Hi all.
Just remembered about this place in a melancholy moment.
I’m doing ok. Was very suicidal for a few hellish months a year and a half ago.
I’m not suicidal now. I think about self harm occasionally, but I manage it – I don’t act on it – I do something else, like arrange to see a friend. That used to sound stupid or unthinkably difficult, but I’ve done lots of training of myself to get to a place where I’ve got habits.
My life is not perfect and I did have a shitty start in some ways, but in others, my world is amazing and I’m incredibly lucky.
Being suicidal made me take time off work. Taking time off work helped me evaluate what was important, and living poor made me appreciate what I have when I’m less poor. I understand what hell means, so I can help others who are experiencing it – I make the effort, and I can empathise. Having a feel of what’s important is making my life better now. I don’t do stuff I don’t want to do.
I was looking for something just now… a place to express my heart tears. And look, I’ve ended up writing something balanced, and a sort of attempt to show you, suicidal reader, that life after hell is possible.

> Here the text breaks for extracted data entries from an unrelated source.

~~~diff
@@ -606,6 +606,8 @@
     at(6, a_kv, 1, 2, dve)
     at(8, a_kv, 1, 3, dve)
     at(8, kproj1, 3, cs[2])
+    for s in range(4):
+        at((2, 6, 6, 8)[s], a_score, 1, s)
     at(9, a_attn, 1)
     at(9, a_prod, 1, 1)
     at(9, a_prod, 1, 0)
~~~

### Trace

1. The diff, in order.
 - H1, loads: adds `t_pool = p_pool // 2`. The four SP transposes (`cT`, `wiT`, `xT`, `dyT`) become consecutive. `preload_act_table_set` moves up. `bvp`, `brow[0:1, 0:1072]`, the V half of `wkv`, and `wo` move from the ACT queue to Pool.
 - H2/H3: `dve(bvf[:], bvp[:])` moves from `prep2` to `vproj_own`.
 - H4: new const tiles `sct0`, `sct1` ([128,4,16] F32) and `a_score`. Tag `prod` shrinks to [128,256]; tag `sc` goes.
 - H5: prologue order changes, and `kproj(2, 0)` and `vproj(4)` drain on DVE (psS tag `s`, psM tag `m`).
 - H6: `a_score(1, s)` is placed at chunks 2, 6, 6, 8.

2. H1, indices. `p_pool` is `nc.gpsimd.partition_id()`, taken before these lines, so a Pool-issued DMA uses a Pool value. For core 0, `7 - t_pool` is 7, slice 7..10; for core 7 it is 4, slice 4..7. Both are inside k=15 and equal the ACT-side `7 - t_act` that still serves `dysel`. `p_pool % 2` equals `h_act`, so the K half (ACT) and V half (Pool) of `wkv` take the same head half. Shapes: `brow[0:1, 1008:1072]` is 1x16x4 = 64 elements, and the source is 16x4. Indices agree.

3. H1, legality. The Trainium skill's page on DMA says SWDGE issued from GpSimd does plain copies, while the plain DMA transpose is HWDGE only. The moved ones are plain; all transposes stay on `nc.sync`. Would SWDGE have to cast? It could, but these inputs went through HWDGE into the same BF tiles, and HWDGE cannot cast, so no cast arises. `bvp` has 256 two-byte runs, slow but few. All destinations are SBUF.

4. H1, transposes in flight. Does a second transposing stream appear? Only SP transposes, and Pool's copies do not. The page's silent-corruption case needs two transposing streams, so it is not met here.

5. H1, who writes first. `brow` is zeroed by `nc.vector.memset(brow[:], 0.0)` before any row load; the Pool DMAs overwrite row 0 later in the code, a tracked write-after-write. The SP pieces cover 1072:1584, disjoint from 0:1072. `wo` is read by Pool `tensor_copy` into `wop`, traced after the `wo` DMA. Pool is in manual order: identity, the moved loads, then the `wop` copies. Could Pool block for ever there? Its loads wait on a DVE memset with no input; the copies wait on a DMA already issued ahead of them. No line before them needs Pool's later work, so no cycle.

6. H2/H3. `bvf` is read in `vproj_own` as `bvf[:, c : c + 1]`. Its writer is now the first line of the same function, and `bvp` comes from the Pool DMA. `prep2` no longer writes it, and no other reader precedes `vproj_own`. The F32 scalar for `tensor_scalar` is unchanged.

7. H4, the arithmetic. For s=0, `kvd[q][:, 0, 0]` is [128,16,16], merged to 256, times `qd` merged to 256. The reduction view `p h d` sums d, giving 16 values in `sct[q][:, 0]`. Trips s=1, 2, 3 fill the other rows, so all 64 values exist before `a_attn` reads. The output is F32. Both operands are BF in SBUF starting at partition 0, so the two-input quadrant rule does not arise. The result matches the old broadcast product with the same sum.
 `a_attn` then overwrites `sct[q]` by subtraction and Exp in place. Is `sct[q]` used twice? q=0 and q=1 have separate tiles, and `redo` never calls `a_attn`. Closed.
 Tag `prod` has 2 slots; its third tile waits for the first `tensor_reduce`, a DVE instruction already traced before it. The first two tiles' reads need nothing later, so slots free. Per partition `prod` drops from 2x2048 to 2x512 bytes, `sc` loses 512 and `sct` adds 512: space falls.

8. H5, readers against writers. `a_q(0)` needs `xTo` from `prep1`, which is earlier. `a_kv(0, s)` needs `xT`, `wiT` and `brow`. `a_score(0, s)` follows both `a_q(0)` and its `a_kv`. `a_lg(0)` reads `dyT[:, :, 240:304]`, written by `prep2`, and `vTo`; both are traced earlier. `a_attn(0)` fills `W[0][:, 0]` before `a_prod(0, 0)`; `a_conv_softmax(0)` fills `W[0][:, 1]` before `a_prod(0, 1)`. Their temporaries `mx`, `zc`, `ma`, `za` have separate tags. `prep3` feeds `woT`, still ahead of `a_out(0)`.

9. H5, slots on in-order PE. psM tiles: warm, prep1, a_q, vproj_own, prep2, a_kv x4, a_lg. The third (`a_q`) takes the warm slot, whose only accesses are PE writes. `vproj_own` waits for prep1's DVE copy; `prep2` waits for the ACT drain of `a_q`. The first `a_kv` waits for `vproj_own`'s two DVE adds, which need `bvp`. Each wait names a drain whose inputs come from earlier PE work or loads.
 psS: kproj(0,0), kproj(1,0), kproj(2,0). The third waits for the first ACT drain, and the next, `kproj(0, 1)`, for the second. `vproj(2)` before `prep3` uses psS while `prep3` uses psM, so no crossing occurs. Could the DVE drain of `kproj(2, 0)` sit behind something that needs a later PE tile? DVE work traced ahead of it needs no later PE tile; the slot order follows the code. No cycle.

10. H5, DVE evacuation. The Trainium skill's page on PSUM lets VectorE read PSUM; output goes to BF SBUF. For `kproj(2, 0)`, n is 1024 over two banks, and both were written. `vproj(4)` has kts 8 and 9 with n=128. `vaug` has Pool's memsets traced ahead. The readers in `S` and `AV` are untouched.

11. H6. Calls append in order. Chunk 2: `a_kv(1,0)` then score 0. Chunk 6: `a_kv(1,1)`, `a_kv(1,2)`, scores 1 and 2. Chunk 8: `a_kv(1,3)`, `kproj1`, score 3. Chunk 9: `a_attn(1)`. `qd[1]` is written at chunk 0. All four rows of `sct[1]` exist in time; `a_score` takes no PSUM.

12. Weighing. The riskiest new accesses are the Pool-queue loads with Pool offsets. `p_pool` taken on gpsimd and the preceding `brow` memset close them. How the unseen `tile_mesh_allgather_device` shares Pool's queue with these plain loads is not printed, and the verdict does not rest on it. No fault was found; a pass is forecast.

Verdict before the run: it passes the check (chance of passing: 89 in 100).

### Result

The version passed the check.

I have a job – a good one.
I have a boyfriend.
I have amazing friends.
I’m more articulate because I had to be, to express the pain.
I have a home.
I have loads of orgasms.
I do fun things.
I enjoy lots of things in my life.
My life is going in a good direction.
So, life after hell is possible, because I’m a breathing example.
Yeah I still get self harm-y. But I manage it. And maybe I won’t be self harm-y any more one day.
3 comments
That’s a really hopeful post. I hope after some time I will get my life back on track. Leave all that dark period in the past. Thanks for sharing and wish you keep going on that good direction.

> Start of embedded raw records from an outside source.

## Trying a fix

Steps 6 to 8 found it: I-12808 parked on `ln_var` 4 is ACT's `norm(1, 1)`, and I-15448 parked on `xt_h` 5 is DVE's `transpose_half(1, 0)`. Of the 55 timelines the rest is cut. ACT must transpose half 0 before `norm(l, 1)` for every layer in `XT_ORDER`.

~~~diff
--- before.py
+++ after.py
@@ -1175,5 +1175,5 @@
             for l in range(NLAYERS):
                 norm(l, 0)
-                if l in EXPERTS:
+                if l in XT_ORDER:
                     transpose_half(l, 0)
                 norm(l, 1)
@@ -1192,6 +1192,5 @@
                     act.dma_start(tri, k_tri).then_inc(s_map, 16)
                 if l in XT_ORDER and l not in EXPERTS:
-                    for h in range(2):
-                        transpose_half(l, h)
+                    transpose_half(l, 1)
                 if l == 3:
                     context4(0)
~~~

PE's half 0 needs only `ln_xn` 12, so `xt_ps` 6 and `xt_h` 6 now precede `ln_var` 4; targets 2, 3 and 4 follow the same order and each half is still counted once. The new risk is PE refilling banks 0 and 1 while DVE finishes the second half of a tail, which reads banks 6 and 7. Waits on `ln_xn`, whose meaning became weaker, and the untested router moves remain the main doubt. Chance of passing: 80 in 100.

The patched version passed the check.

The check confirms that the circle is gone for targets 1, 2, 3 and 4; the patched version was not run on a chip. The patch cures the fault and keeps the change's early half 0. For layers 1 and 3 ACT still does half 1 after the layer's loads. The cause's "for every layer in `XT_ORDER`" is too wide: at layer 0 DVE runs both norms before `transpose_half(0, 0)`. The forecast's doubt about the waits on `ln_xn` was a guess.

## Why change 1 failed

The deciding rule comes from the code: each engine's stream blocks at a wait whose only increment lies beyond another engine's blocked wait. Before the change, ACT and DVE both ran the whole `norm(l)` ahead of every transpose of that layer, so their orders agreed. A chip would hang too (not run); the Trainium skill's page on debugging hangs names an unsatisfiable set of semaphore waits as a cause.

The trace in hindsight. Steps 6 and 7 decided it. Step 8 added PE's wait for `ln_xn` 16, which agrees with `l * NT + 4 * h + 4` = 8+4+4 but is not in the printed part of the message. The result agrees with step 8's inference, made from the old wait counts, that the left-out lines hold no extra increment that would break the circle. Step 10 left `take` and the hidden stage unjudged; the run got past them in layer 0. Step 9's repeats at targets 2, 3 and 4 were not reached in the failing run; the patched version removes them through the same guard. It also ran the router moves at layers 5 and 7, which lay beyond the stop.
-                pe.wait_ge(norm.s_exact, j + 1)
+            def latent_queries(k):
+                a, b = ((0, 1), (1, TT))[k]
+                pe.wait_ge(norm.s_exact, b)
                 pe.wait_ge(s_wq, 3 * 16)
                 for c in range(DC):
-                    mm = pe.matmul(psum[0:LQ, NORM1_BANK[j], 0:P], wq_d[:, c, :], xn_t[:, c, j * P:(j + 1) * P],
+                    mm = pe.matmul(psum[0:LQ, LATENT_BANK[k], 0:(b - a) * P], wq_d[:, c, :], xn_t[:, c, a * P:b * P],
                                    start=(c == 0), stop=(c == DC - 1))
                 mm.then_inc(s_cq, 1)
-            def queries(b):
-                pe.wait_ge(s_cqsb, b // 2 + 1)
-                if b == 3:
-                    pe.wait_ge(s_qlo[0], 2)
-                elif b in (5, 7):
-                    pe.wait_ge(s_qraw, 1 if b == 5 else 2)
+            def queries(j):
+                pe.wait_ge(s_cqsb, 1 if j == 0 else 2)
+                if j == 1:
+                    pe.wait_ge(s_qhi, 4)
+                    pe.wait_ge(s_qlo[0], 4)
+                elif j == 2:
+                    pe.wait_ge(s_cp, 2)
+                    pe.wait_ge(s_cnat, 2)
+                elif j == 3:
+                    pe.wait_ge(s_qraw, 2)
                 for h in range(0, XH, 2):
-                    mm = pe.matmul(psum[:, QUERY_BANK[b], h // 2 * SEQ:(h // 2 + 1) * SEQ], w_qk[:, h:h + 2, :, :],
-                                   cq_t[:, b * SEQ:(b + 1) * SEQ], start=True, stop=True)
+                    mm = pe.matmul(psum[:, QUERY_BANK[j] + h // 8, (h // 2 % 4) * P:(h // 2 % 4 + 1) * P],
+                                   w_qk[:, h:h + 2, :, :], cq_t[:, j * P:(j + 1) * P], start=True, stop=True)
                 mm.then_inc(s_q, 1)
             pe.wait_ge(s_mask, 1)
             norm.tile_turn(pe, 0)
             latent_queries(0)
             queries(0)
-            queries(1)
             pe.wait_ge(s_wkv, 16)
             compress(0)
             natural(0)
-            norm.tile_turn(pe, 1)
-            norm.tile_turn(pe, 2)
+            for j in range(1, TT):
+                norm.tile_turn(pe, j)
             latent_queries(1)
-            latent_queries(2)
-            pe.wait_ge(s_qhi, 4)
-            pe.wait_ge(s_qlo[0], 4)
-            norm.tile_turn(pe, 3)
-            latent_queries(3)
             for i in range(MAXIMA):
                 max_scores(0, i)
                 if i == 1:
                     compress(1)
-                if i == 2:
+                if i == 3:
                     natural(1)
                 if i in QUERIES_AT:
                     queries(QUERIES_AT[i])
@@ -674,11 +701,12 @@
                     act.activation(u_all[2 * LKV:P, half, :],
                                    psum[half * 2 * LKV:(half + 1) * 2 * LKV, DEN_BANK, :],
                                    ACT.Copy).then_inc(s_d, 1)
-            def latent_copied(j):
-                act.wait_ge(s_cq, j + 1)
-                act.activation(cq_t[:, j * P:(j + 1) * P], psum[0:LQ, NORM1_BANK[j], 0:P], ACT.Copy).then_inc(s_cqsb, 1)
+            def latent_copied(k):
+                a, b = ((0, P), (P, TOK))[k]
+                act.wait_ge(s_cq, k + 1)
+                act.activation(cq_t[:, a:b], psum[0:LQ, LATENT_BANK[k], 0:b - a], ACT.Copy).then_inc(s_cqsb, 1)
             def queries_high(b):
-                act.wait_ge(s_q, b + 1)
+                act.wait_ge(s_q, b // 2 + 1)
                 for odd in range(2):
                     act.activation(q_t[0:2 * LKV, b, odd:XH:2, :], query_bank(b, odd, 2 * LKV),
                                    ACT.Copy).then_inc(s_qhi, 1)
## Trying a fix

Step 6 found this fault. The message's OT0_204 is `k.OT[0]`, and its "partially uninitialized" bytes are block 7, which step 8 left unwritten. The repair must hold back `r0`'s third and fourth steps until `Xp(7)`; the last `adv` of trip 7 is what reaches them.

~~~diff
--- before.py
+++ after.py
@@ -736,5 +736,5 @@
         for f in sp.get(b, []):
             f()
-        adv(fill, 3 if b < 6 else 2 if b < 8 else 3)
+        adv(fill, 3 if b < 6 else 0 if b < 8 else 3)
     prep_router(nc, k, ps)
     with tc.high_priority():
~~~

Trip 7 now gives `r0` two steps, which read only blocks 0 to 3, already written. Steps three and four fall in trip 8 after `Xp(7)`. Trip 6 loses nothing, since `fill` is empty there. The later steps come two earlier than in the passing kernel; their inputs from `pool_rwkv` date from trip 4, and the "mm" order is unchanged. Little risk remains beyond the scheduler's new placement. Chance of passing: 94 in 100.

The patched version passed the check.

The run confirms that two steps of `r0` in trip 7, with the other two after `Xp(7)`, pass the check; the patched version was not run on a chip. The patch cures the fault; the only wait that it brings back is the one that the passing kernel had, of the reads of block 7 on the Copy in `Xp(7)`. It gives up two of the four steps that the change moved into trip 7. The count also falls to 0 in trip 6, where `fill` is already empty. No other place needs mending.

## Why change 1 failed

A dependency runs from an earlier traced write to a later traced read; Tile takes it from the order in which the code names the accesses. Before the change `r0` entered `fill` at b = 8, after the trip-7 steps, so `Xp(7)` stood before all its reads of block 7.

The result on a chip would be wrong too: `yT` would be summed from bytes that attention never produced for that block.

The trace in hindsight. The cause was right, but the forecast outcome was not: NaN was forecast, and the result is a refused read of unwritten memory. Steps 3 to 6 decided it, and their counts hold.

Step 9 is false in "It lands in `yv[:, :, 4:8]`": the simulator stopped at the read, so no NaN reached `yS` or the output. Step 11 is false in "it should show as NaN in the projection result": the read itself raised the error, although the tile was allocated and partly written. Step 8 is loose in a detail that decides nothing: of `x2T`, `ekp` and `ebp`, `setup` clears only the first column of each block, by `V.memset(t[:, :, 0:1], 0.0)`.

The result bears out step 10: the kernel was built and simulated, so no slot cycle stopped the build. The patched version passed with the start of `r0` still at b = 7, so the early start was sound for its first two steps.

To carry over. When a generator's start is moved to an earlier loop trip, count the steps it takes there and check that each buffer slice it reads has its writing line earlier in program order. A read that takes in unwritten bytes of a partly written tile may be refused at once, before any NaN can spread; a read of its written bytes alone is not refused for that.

I am glad that good things are going on in your life. You are right > there is life after Hellish circumstances….. Keep on keeping on and enjoy things while you can.
I used to have a hellish life too.. but things are going well for me now.
You are right!!!!
ENJOY
Life after hell sounds… orgasmic.. (hate myself ffs)
Seriously though, former members need to get back here and spread their valiant stories of hope and prosperous moments. I think sometimes hope that things can improve can be the vehicle of change that drives us into our next stage of our life.
People on this site do a lot for each other. They help carry each other through extremely trying times, but a person with a nearly fatal wound can only maintain that strength for a short period of time. People need answers here, they need direction, most of all they need hope, and for all of the strength we give each other sharing and venting we also enable each other in the worst of ways. This community could benefit by building a backbone of constructive support if we had members who stuck around after moving out of the gallows.
Sticking around doesn’t mean sitting in stagnation, or allowing others to hinder your progress. Sharing your woes, and sharing your successes can be constructive, and equally therapeutic. Helping others helps yourself, and so on; helping other people can yield a spiritual satisfaction of sorts.
Come on party people, give back to the community that saw you through the ugly times, it can be a release which is as selfishly gratifying as complaining was when you first arrived!!